Psalms 129:1. Many a time have they Namely, my enemies or oppressors; afflicted me from my youth From the time that I was a people; when I was in Egypt, and after I came out of it, which is called the time of Israel’s youth, Jeremiah 2:2; Ezekiel 23:3. I am the people that has been oppressed more than any people, that has been as a speckled bird, pecked at by all the birds round about; attacked by all the beasts of the field assembled to devour, Jeremiah 12:9. It is true they brought their troubles upon themselves by their sins, for which it was that God punished them; but it was for the peculiarity of their covenant, and the singularities of their religion, that their neighbours hated and persecuted them. God’s real people have always had many enemies, and the state of the church, from its infancy, has frequently been an afflicted state.

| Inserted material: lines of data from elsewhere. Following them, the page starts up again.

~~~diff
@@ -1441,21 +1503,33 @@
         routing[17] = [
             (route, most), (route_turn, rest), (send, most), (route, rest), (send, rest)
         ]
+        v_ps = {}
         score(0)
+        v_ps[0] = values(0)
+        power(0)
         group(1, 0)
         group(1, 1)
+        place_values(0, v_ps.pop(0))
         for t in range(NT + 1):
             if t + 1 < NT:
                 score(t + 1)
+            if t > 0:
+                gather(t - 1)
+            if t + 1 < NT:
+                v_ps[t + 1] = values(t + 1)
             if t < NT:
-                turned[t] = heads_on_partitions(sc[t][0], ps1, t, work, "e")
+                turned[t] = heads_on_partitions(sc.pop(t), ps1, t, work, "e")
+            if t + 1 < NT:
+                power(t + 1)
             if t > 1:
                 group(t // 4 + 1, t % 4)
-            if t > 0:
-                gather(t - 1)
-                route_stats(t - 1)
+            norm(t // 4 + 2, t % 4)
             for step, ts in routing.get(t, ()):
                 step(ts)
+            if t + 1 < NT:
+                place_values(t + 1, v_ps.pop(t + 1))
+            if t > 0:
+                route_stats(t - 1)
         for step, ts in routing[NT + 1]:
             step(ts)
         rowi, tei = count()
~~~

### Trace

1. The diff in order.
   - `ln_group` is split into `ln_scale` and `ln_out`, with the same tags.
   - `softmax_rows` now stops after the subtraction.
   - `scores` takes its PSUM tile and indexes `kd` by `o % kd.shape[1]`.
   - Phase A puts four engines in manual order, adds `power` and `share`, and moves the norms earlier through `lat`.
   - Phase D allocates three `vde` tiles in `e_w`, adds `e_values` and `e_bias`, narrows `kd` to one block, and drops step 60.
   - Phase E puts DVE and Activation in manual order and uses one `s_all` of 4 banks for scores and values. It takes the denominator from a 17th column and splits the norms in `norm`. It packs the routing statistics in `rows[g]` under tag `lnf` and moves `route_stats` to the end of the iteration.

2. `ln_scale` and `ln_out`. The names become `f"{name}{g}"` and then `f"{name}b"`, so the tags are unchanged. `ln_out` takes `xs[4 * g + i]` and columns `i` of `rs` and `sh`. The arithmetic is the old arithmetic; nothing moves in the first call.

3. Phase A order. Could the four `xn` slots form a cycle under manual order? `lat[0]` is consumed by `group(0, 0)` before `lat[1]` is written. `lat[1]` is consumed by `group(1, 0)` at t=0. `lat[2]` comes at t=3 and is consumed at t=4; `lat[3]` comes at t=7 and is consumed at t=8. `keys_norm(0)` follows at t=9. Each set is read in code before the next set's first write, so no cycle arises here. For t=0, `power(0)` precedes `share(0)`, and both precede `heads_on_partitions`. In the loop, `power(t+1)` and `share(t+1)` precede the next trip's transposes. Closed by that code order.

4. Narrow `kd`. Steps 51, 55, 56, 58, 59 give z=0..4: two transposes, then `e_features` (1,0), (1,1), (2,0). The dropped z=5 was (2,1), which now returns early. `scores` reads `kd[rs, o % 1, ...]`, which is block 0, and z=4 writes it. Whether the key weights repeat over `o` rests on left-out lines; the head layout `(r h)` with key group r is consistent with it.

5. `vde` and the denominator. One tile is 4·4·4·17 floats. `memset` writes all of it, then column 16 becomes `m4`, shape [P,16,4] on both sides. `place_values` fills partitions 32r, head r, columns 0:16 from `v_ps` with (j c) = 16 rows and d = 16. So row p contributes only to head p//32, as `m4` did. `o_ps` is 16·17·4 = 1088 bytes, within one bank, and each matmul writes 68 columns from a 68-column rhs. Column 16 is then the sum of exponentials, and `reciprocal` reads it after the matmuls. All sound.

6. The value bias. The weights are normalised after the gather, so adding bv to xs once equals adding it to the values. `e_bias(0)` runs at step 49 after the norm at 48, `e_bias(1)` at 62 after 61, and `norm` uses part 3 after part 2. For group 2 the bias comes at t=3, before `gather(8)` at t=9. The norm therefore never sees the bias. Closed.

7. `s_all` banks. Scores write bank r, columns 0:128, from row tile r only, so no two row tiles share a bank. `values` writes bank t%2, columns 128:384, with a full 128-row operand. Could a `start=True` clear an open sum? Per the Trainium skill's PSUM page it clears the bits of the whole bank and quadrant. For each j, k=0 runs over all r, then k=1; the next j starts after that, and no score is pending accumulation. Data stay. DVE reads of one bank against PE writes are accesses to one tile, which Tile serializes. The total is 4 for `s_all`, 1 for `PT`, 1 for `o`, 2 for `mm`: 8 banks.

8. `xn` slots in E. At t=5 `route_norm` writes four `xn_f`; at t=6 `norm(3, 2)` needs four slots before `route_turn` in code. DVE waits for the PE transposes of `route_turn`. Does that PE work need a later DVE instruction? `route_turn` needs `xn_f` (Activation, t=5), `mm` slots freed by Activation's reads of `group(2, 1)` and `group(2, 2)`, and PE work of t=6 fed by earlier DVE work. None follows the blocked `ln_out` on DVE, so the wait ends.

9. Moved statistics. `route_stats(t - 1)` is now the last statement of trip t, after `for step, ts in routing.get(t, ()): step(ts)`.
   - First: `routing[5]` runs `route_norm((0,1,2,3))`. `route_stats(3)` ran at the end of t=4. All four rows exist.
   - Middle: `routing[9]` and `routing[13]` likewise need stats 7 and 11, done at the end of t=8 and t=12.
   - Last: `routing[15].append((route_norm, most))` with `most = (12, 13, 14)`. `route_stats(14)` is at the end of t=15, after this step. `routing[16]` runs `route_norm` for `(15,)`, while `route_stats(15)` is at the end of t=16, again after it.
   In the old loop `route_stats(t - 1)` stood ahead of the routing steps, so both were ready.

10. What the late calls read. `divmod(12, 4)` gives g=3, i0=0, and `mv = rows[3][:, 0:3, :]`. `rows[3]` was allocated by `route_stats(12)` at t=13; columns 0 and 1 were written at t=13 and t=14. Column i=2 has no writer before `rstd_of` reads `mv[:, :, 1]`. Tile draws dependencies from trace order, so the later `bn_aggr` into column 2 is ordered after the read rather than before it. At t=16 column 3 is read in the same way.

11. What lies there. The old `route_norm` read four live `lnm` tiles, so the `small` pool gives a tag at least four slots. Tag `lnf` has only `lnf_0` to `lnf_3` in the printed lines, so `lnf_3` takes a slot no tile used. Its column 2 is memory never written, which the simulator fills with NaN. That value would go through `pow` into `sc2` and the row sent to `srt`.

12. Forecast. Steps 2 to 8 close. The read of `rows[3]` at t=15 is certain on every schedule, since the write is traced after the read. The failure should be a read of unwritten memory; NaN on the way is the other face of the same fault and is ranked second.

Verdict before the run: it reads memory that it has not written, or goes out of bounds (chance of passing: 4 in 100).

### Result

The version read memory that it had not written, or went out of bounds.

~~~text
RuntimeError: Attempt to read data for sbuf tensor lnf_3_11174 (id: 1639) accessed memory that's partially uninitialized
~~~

Psalms 129:3-4. The ploughers ploughed upon my back They not only threw me down and trod me under foot, but cruelly wounded, mangled, and tormented me, and had no more pity upon me than the plough-man hath upon the earth which he cuts at his pleasure. He saith, upon my back, either because they did literally scourge the captives upon their backs with such cords as are mentioned Psalms 129:4, although we do not read that the Israelitish captives were thus used by any of their enemies, or by way of allusion to that usage, which made a sort of furrows on the backs of those whom they thus scourged. They made long their furrows They often repeated their injuries, and prolonged my torments. Thus, for our sakes, he who knew no sin gave his back to the smiters, (Isaiah 50:6,) and permitted those ploughers to make long their furrows upon it. But, (Psalms 129:4,) The righteous Lord cut asunder the cords of the wicked Defeated their schemes and projects, frustrated their designs, and brought ruin on them by those very means whereby they endeavoured to effect the destruction of the rising church. Vengeance overtook the wretched instruments of the Messiah’s sufferings; and the persecutors of his servants, in all ages, shall perish in like manner, as the psalmist proceeds to assure us in the verses following.
Psalms 129:5-8. Let them all be confounded, &c. Hebrew, יבשׁו ויסגו אחור , they shall all be confounded, and turned back Forced to retreat with shame and disappointment. And so in the next verse, instead of Let them be, read, They shall be as grass upon the house tops Which there were flat, and therefore more capable of grass, or green corn, growing between the stones than ours are; which withereth, &c. Which, having no deep root, never comes to maturity. And so all their designs shall be abortive. Thus the enemies of God’s church wither of themselves, and stay not till they are rooted out by the judgments of God. Neither do they which go by According to the ancient and laudable custom of saluting and praying for the prosperity of harvest labours; say, The blessing of the Lord be upon you, &c. Which was a usual salutation given by passengers to reapers, as we see Ruth 2:4. If, in a similar way, we acknowledge God’s providence, testify our good-will to our neighbours, and commend their industry, our kind wishes will be accepted as pious ejaculations, if they come from devout and upright hearts. But religious expressions, being sacred things, must never be made use of in light and ludicrous actions. Mowing the grass on the house-top would be a jest, and therefore those that have a reverence for the name of God will not prostitute to such an action those forms of salutation which savour of devotion; for holy things must not be jested with.